Zudem wurden nichtstaatliche Akteure aufgerufen sich zu äußern, wie ihr verpflichtender Beitrag zur Verbesserung der Ernährungssysteme aussehen wird.
Kritik
Seit den frühesten Planungen gab es von verschiedenen Seiten und aus verschiedenen Gründen Kritik am UNFSS-Prozess. Wichtigster Punkt war das Multiakteursformat. Dieser für UN-Verhältnisse neue Ansatz nimmt Nationalstaaten aus der direkten Verantwortung, eine Systemwende zu initiieren sowie zu kanalisieren, und definiert unter anderem Vertretende von Konzernen, die maßgeblich an nichtnachhaltigen Systemen beteiligt sind, zu legitimen Verhandlungspartnern.

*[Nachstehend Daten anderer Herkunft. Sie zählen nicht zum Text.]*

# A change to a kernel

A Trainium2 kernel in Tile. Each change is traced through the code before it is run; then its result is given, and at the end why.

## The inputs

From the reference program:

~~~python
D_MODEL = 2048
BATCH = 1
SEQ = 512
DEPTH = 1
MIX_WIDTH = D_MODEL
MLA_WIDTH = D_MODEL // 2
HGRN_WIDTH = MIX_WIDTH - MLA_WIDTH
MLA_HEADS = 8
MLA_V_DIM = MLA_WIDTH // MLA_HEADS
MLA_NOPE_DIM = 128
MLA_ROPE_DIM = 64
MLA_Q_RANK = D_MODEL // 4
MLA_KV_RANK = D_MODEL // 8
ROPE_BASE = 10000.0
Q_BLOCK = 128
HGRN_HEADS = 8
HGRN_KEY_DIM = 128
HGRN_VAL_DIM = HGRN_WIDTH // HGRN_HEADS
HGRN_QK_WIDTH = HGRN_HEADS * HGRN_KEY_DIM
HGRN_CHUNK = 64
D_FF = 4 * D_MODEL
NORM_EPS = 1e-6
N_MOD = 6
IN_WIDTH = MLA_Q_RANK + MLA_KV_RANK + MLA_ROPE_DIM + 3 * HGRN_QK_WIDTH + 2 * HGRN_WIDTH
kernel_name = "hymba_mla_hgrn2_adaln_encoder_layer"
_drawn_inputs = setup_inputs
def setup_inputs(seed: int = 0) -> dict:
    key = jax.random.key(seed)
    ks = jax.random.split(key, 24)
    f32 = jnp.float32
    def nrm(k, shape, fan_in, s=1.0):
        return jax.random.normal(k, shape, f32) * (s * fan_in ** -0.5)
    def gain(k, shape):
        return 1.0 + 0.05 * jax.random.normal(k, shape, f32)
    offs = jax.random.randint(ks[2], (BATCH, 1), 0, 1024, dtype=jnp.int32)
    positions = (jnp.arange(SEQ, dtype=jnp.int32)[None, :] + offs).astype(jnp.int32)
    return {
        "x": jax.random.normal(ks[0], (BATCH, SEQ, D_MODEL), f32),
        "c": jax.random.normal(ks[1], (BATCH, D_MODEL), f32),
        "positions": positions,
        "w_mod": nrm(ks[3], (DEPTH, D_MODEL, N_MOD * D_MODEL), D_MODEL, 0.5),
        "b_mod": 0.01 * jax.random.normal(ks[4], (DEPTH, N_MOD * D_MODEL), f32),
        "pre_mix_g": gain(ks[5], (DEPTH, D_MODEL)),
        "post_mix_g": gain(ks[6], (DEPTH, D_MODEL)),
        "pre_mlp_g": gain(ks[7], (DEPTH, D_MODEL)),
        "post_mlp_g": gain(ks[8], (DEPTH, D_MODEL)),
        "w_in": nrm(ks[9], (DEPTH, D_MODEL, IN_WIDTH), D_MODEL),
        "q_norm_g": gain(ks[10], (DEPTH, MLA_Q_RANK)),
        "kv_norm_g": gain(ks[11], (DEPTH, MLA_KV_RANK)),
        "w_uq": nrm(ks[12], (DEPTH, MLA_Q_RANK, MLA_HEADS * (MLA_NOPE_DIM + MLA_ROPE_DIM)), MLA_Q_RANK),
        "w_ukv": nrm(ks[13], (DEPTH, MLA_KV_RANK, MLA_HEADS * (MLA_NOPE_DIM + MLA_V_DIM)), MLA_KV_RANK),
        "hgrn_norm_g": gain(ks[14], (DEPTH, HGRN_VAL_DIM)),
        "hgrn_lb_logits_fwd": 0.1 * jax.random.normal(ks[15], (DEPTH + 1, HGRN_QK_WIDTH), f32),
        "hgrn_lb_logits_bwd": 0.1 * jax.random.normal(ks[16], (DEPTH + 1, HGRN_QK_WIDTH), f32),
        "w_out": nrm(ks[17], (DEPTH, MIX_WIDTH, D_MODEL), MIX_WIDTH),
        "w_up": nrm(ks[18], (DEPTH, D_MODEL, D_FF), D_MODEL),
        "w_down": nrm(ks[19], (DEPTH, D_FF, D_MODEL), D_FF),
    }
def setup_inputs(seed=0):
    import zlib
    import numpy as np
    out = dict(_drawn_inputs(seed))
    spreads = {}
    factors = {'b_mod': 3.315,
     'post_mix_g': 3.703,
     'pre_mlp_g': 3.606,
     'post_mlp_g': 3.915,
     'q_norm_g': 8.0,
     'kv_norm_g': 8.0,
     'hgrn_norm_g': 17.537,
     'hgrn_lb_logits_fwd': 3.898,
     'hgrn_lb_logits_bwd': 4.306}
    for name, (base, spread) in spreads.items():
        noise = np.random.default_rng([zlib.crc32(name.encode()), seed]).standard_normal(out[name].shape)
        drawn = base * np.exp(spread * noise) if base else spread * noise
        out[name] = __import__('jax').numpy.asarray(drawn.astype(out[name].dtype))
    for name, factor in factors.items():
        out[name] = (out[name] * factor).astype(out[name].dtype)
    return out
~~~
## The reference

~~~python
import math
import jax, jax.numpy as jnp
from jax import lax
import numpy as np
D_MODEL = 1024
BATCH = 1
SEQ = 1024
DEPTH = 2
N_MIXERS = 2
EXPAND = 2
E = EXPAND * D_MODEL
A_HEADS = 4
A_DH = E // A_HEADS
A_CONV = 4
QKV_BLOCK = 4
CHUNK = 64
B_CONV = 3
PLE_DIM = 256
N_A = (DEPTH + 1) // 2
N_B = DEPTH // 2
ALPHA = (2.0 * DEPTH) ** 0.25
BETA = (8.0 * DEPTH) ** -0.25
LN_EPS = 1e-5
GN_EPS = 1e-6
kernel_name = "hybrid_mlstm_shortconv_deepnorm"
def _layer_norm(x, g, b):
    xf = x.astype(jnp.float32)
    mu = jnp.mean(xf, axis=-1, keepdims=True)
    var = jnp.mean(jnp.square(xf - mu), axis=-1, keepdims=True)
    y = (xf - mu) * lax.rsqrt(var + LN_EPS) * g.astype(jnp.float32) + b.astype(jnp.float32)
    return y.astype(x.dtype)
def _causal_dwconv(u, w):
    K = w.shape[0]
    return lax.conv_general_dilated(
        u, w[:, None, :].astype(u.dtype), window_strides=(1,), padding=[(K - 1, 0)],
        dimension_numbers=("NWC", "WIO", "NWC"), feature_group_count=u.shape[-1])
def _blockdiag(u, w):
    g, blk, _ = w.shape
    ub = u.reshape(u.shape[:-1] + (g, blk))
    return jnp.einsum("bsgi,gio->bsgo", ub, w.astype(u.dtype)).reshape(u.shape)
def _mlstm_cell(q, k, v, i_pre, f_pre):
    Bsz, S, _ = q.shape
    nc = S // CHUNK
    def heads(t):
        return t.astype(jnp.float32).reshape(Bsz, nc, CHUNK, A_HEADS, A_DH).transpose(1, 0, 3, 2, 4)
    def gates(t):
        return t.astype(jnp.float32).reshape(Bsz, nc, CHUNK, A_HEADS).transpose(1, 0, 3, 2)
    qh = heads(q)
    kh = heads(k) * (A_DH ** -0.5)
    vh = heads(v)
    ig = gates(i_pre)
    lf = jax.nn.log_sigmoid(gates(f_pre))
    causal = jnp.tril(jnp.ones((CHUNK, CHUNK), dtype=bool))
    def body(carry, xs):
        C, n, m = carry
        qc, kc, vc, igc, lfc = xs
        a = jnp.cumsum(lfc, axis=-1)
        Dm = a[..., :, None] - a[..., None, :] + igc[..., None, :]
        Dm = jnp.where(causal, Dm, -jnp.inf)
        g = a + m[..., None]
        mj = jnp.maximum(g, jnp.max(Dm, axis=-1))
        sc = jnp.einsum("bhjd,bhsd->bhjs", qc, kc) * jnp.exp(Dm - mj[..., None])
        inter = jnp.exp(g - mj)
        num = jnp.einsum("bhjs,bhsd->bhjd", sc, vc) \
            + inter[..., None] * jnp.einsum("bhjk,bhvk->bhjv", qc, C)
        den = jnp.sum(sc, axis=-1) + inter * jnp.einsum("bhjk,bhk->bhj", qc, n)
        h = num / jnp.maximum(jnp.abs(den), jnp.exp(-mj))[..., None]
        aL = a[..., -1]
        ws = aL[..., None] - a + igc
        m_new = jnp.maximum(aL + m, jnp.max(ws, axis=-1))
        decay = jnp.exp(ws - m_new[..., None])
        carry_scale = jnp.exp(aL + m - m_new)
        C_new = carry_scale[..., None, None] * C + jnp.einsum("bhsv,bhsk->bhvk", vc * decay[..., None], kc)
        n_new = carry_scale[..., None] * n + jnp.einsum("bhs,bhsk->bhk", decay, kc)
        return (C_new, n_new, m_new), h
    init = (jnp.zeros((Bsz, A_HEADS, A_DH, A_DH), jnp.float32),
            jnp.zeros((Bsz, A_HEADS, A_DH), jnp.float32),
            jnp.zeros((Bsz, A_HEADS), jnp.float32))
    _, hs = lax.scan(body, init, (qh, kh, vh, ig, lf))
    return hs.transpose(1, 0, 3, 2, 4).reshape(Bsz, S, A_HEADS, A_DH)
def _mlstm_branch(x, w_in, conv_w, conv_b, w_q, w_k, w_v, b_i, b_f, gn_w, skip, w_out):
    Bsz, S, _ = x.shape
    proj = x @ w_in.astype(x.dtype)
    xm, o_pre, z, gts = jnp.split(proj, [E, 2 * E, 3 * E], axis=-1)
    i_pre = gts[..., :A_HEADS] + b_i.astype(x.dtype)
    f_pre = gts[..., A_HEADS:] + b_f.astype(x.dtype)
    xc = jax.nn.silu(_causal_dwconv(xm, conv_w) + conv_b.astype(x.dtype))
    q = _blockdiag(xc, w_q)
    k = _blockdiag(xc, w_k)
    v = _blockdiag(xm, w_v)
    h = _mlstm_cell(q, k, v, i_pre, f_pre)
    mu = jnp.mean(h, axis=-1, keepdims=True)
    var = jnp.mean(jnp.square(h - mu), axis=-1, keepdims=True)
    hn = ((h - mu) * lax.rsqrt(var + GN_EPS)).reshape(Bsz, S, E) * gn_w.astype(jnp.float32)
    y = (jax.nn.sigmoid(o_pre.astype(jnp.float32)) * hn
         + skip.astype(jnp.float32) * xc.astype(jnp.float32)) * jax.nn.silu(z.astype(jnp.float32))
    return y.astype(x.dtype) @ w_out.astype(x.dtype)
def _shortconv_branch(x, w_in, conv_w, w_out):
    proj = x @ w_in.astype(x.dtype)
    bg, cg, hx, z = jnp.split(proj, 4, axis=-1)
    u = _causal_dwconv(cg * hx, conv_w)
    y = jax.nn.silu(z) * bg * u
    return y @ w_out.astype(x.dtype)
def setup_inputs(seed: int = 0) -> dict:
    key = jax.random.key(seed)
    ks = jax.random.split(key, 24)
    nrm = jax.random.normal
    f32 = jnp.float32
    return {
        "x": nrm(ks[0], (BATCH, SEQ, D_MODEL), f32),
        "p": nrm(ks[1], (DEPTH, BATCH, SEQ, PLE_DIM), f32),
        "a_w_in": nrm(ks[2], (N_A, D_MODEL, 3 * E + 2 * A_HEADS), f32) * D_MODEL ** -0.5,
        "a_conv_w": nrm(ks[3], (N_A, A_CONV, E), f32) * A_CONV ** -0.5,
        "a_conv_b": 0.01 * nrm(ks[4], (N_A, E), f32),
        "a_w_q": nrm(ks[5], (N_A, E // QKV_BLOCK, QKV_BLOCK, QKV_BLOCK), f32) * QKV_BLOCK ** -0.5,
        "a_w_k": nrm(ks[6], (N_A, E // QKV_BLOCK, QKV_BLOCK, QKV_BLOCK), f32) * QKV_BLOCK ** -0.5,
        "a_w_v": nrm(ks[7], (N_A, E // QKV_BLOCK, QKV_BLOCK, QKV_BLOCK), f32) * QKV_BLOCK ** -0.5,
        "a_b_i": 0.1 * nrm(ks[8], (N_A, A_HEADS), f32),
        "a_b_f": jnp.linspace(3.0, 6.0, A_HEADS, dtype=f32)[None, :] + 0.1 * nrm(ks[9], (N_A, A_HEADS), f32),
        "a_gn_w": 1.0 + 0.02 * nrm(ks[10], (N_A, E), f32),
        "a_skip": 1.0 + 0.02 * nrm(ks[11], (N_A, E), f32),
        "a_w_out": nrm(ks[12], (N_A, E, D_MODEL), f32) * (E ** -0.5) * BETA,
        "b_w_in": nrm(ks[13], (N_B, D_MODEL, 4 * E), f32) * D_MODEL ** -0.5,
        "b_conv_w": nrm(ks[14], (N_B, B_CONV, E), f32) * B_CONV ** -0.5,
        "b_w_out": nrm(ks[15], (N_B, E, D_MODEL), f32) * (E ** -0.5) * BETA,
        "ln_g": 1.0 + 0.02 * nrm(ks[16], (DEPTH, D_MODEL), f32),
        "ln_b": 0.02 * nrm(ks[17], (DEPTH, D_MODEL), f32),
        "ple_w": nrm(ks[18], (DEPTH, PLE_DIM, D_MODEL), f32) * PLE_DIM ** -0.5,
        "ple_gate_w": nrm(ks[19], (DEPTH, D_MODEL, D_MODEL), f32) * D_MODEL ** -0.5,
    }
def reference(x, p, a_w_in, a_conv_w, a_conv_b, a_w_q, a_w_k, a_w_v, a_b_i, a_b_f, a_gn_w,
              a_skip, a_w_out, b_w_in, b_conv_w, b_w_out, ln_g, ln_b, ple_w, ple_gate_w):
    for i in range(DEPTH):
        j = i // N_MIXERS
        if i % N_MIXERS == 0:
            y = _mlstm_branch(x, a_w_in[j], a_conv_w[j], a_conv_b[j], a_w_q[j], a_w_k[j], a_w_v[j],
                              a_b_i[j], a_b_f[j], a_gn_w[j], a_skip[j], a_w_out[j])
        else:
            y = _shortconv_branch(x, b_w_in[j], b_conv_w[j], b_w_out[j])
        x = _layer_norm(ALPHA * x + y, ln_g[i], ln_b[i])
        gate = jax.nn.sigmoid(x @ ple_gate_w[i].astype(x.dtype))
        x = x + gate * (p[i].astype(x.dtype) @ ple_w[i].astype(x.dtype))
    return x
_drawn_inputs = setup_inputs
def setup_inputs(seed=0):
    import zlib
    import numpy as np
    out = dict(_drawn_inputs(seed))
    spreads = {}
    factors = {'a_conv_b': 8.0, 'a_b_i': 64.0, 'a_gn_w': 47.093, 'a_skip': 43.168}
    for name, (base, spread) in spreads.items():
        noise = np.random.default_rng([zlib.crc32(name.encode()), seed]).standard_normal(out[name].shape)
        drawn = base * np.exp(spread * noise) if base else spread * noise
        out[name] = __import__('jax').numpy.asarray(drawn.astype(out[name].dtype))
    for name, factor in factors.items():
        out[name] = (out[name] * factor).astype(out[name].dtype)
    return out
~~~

Dieser und weitere Kritikpunkte führten zu einem „Gegengipfel“ (Food Systems 4 People 2021) im Juli 2021, an dem rund 9.000 Menschen teilnahmen. Dort diskutierten vor allem Vertretungen zivilgesellschaftlicher Organisationen und indigener Gruppen alternative Wege für eine Transformation des globalen Ernährungssystems. Im Zentrum standen menschenrechtsbasierte und agrarökologische Ansätze, Nutzen und Anwendung traditionellen Wissens sowie Ernährungssouveränität.
Der Gipfel
Der Gipfel selbst war als fundamentaler „game-changer“ angekündigt worden: Er sollte die Pole des globalen Ernährungssystems radikal neu ausrichten und wesentlich zu seiner nachhaltigeren Ausgestaltung beitragen. Aber die Erwartungen an den Gipfel waren zu hoch, die von allen erwartete Weichenstellung für ein neues globales Ernährungssystem blieb aus.
Offene Fragen
Wesentliche Probleme des Gipfels sind
- Freiwilligkeit der Verpflichtungen,
- von ganz unterschiedlichen Akteuren und Akteursgruppen abgegebene Vielfalt an „commitments“ zu einzelnen Aktionen/Veränderungen,
- Umsetzungskontrolle der Selbstverpflichtungen,
- Gefahr, dass Staaten ihrer Verantwortung nicht gerecht werden und sich nicht in der Pflicht sehen, die Weichenstellungen für eine tatsächliche Systemtransformation vorzunehmen,
- Fehlen einer radikalen systemischen Neuordnung zugunsten zahlreicher nationaler Aktionspläne – Lösungsstrategien, die auf die jeweiligen nationalen Belange ausgerichtet sind.
Diskussion
Zwar ist es richtig und wichtig, kontextspezifische Lösungen zu entwickeln, die auch kulturelle und naturräumliche Faktoren als Kernelemente beinhalten, die Herausforderungen unserer Ernährungssysteme aber enden nicht an Staatsgrenzen. Wesentliche Aspekte wie internationale Handelsströme, Wasser-und Stoffkreisläufe, jedoch auch finanzielle und politische Ungleichgewichte zwischen Staaten und Regionen müssen zentral mitgedacht werden.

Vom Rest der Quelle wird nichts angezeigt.